# Finding the particular anti derivative when given f'(x) and TWO f(value)s

1. Nov 26, 2011

### skyturnred

1. The problem statement, all variables and given/known data

Here is the question directly from the book:

f'(x)=x^(-1/3), f(1)=1, f(-1)=-1, find f(x).

2. Relevant equations

3. The attempt at a solution

So there are about ten of these types, and I am very confused. I am confused because if you solve for f(x) with f(a) you get a different value for c than if you solved for f(b).

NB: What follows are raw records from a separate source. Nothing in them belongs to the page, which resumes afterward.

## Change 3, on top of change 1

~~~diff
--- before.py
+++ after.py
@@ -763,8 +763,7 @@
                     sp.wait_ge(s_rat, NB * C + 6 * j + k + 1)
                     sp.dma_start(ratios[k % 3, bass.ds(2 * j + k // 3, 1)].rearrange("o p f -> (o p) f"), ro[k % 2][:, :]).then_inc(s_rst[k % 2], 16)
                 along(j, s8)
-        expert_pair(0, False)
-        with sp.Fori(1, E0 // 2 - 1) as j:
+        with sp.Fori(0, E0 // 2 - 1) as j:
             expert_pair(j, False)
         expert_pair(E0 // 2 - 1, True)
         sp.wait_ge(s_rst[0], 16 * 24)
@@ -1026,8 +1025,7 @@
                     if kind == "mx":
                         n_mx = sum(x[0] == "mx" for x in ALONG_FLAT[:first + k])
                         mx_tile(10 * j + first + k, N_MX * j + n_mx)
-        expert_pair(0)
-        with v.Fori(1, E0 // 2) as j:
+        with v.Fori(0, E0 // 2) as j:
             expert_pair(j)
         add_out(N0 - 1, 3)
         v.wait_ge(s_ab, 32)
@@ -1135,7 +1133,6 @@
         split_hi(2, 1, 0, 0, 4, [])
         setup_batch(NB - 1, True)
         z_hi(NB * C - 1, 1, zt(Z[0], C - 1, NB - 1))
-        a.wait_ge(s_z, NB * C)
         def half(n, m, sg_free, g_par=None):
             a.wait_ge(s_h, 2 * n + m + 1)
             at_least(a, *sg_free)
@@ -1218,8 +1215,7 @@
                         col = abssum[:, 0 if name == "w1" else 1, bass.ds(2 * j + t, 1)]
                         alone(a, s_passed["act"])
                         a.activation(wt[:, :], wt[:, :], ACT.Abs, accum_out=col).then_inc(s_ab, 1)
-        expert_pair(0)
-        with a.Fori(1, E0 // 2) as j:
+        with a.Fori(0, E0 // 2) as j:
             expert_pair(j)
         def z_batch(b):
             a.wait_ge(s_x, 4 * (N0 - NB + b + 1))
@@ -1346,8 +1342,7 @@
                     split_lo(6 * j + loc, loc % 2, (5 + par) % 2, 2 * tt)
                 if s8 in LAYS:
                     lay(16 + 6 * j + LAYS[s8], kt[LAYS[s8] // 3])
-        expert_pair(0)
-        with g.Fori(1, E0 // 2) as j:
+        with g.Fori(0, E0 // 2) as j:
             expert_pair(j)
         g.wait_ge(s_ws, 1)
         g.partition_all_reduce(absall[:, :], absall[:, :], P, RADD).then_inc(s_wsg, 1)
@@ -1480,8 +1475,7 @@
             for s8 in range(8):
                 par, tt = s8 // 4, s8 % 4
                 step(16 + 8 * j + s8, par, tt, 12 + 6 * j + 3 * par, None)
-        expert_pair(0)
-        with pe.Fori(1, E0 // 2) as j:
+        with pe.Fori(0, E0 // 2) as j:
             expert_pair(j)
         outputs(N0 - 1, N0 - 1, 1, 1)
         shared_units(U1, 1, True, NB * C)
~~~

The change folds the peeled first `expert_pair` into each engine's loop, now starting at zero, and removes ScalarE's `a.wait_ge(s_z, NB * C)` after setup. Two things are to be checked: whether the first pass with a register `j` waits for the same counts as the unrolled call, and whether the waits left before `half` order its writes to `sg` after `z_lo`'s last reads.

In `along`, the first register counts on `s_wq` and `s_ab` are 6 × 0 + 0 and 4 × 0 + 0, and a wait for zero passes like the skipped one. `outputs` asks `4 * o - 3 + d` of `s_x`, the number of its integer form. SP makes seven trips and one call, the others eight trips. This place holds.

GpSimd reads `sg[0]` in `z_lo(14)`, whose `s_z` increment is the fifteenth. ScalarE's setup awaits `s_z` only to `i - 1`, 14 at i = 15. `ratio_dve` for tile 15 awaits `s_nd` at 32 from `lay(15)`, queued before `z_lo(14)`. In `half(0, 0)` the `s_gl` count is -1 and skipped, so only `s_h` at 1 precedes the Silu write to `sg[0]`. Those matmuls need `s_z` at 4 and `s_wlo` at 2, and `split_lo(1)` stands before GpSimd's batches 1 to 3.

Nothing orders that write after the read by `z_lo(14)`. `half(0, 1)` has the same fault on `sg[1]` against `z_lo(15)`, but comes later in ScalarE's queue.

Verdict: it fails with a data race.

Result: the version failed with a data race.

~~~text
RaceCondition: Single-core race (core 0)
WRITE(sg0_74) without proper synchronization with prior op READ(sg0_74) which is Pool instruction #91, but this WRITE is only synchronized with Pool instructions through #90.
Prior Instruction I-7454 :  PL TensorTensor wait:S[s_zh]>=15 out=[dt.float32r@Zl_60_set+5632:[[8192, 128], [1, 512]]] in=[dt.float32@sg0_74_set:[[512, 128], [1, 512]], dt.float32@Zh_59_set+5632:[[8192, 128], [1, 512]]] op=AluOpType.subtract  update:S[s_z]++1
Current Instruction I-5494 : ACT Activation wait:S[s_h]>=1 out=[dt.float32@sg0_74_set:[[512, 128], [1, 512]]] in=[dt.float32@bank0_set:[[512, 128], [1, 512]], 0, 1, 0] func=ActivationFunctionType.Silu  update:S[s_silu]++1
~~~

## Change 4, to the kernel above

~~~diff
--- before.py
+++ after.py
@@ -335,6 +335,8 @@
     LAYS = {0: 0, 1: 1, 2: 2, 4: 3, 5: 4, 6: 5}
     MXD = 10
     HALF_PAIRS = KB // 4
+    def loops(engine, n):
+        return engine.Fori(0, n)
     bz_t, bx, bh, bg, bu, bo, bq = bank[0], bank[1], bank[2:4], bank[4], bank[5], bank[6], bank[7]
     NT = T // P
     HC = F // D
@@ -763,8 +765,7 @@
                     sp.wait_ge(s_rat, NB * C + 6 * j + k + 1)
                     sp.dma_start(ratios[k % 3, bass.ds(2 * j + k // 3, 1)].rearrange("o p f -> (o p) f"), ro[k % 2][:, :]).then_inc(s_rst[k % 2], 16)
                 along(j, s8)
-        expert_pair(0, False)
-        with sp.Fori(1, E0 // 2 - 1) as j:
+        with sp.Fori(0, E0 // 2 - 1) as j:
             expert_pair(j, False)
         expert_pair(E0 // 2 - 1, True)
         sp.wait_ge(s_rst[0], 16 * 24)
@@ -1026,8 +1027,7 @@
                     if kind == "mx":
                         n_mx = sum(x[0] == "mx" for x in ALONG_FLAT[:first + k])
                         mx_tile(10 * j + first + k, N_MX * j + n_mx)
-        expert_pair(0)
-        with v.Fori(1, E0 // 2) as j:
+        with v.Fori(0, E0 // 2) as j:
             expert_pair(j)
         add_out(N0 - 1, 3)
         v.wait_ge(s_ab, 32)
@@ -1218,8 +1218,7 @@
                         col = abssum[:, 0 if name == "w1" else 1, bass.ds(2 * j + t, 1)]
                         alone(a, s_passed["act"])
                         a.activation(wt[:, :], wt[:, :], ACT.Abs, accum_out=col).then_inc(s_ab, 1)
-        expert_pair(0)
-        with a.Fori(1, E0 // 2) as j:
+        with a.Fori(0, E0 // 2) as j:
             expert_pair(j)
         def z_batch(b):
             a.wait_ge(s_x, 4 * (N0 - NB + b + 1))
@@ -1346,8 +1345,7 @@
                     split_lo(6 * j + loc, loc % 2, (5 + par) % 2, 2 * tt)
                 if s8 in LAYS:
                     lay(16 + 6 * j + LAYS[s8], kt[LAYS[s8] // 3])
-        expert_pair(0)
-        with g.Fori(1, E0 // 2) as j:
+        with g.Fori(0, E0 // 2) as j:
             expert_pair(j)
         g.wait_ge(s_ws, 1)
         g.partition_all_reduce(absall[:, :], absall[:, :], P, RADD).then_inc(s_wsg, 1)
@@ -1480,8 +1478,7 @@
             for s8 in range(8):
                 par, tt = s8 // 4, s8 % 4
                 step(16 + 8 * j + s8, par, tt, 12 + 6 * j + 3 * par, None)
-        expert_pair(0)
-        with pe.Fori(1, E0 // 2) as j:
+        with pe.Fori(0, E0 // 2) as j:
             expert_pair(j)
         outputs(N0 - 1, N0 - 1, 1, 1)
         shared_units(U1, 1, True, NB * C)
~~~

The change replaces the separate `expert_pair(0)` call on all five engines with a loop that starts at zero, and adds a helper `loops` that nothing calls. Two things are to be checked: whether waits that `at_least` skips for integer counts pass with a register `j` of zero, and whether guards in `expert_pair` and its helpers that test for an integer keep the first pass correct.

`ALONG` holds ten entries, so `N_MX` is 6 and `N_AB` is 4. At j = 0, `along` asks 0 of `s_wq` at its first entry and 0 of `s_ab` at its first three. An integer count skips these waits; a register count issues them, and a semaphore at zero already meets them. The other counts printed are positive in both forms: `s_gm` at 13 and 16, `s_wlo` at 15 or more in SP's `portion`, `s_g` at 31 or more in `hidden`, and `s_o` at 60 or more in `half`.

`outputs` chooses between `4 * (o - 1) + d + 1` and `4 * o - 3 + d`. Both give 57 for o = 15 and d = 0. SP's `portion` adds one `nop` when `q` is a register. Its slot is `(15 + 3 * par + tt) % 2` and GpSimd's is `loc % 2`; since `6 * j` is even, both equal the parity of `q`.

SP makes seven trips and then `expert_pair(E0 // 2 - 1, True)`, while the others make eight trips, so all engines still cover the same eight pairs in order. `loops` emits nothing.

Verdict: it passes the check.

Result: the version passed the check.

So finding f(x) I get f(x)=(3/2)x^(2/3) + c
If I make f(x)=1 and x=1, I get the value of c to be -1/2
But if I make f(x)=-1 and x=-1, I get the value of c to be -5/2..

2. Nov 26, 2011

### micromass

Staff Emeritus
Notice that f(0) is not defined. So you actually have two branches. So your function can be described as

$$f(x)=\left\{\begin{array}{c}(3/2)x^{2/3} + c_1 ~\text{if}~x>0\\ (3/2)x^{2/3} + c_2 ~\text{if}~x<0 \end{array}\right.$$

3. Nov 26, 2011

### skyturnred

So whenever f'(0)=DNE, the function f(x) can be written as a piecewise function?

4. Nov 26, 2011

### micromass

Staff Emeritus
Indeed!!

Do notice that you proved that the anti-derivative of a function is unique up to a constant. But you only proved that for functions that exists everywhere on an interval. If a function does not exist in a point, then the result isn't true anymore!!

5. Nov 27, 2011

### skyturnred

OK, thanks again! You helped tremendously.